もし、この部屋が二人にとって狭すぎるのではないかと、いま迷っているのなら。あるいは、計画通りにいかない旅の途中で、ただ静かに隣にいたいと思っているのなら。この手紙を読んでほしい。答えを出す前に、まずはその迷いごと、沖縄の柔らかな風に預けてみるのはどうだろうか。
湿度を帯びた風と、氷が奏でる静かなリズム
おもろまち駅から歩いて数分。5月の那覇は、空気がとても濃い。新緑の匂いと、どこからか漂うバラの香りが、肌にまとわりつくような湿度と一緒に運ばれてくる。歩道に落ちた木漏れ日が、不規則なリズムで視界を横切るたび、日常のしがらみが少しずつ剥がれ落ちていく感覚があった。そんな中を歩いていると、「いま隣にいる人の歩幅がどれくらいか」ということだけが、世界で一番重要なことに感じられる。そんな、心地よい没入感に包まれていた。
スーパーホテル那覇・新都心に足を踏み入れた瞬間、外の熱気がふっと遮断され、心地よい静寂と温度の変化に包まれた。ウェルカムバーでグラスを手にしたとき、指先に伝わる鋭い冷たさが、火照った身体に心地よく染み渡っていく。カラン、と氷が鳴る小さな音が、二人だけの秘密の合図のように響いた。「何飲もうか」と視線を交わしながら、無理に会話を詰め込まない。そんな空白の時間が、実は一番の贅沢なのかもしれない。
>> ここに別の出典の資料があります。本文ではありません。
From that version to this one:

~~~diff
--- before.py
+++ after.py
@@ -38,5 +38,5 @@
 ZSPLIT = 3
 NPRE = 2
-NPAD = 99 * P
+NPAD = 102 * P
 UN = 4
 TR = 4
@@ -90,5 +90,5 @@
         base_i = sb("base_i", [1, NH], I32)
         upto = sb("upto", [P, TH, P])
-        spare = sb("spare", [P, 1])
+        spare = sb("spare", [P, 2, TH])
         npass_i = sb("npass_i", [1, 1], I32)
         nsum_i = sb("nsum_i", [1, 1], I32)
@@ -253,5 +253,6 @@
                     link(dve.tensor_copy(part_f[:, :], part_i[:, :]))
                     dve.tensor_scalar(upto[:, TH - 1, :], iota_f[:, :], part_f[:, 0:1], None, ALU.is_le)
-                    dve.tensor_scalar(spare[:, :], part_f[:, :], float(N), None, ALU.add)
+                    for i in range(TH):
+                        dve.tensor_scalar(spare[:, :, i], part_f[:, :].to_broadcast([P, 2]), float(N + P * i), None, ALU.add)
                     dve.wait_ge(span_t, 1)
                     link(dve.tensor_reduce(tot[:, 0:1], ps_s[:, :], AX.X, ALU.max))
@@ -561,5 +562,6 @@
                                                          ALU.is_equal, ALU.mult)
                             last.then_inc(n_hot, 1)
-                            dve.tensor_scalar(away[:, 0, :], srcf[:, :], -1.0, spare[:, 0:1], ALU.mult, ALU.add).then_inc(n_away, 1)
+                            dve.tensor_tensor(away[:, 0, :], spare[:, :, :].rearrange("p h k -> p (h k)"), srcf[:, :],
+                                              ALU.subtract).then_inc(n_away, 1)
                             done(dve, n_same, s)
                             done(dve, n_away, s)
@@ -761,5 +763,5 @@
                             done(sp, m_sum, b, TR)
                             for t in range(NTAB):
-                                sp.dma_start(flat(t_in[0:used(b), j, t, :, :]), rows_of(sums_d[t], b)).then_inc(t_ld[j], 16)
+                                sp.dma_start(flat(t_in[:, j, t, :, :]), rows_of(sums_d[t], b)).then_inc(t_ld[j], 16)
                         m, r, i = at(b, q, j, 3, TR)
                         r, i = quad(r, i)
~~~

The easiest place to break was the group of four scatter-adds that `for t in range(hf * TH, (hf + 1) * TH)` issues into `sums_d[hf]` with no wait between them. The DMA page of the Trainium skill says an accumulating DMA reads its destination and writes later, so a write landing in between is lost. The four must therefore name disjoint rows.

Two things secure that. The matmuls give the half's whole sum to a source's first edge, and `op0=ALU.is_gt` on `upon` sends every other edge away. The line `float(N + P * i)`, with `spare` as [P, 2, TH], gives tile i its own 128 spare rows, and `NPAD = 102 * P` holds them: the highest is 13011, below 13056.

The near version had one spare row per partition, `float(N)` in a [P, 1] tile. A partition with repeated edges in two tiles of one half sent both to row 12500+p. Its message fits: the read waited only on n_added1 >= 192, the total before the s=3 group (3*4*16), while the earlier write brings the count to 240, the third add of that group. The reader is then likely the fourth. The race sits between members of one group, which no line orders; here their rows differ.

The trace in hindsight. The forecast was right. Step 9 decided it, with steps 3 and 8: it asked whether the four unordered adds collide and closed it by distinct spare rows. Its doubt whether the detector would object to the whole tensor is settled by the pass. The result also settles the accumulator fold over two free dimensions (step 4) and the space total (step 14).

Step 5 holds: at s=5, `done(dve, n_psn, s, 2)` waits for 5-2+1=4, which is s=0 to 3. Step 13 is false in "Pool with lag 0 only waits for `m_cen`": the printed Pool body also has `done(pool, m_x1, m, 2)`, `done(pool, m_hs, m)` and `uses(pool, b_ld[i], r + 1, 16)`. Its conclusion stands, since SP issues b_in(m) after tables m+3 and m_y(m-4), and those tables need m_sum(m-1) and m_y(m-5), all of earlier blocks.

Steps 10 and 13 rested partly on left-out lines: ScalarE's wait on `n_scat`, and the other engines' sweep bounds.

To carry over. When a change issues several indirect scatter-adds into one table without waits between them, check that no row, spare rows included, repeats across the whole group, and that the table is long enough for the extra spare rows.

ラウンジの柔らかな照明の下、グラスの表面に結露した水滴が指を滑る。窓の外には、5月の柔らかな光が街を包み込み、目的地を決めないままぼーっと過ごす。完璧なプランなんてなくていい。ただ、冷たい飲み物を飲みながら、もどかしくて温かい時間を共有すること。それは、都会の喧騒の中にありながら、二人だけのシェルターに逃げ込んだような、不思議な安堵感だった。
ほどよい重みと、心地よい不器用さの記憶
スーパールームに入ると、そこには「正解」を待っている枕たちが並んでいた。どれが自分に合うのか、二人で真剣に選び合う時間は、まるで相手の心地よさを探る静かな儀式のようだった。「こっちの方が高さが合うかも」と、素材の密度や弾力について20分ほど真剣に議論したが、結局どちらも迷いすぎて、自分に合っていないかもしれない枕を選んでしまった。その結果、寝返りを打つたびに頭が不自然な角度になり、お互いの顔を見てふっと笑い合った。そんな不器用なやり取りこそが、旅の本当の輪郭になる。
マイカ加工の布団に潜り込むと、胸の奥にずっと溜まっていた、名前のない重いコートを脱ぎ捨てたような感覚がある。それは、誰かに強く抱きしめられているというよりは、心地よい重みに包まれて、自分が自分に戻っていくような感覚。天然温泉に浸かり、立ち上る白い湯気の中で肌がしっとりと潤うのを感じながら、私たちは明日どこへ行くかではなく、いまここにある静寂について話した。お湯の温度がちょうどよく、背中の強張りがゆっくりと溶けていく。水面に反射する光が、心の中の澱みを静かに洗い流してくれるようだった。
翌朝、目覚めたばかりの身体に、オーガニックな朝食の優しい味が馴染んでいく。素材そのままの、飾り気のない味が、眠っていた感覚をゆっくりと呼び覚ましてくれる。12平米という限られた空間だからこそ、相手の呼吸の音が近くに聞こえ、心地よい緊張感と安心感が同居していた。そういう、定義できない感情こそが、二人で旅をすることの意味なのだろう。
5月の風が白いカーテンを小さく揺らした、そんな午後の記憶から。
- ウェルカムバーで、あえて一番見たことのない色の飲み物を二人で選んでみて。
- 枕選びに時間をかけて、お互いの「心地よい」のズレを静かに楽しんで。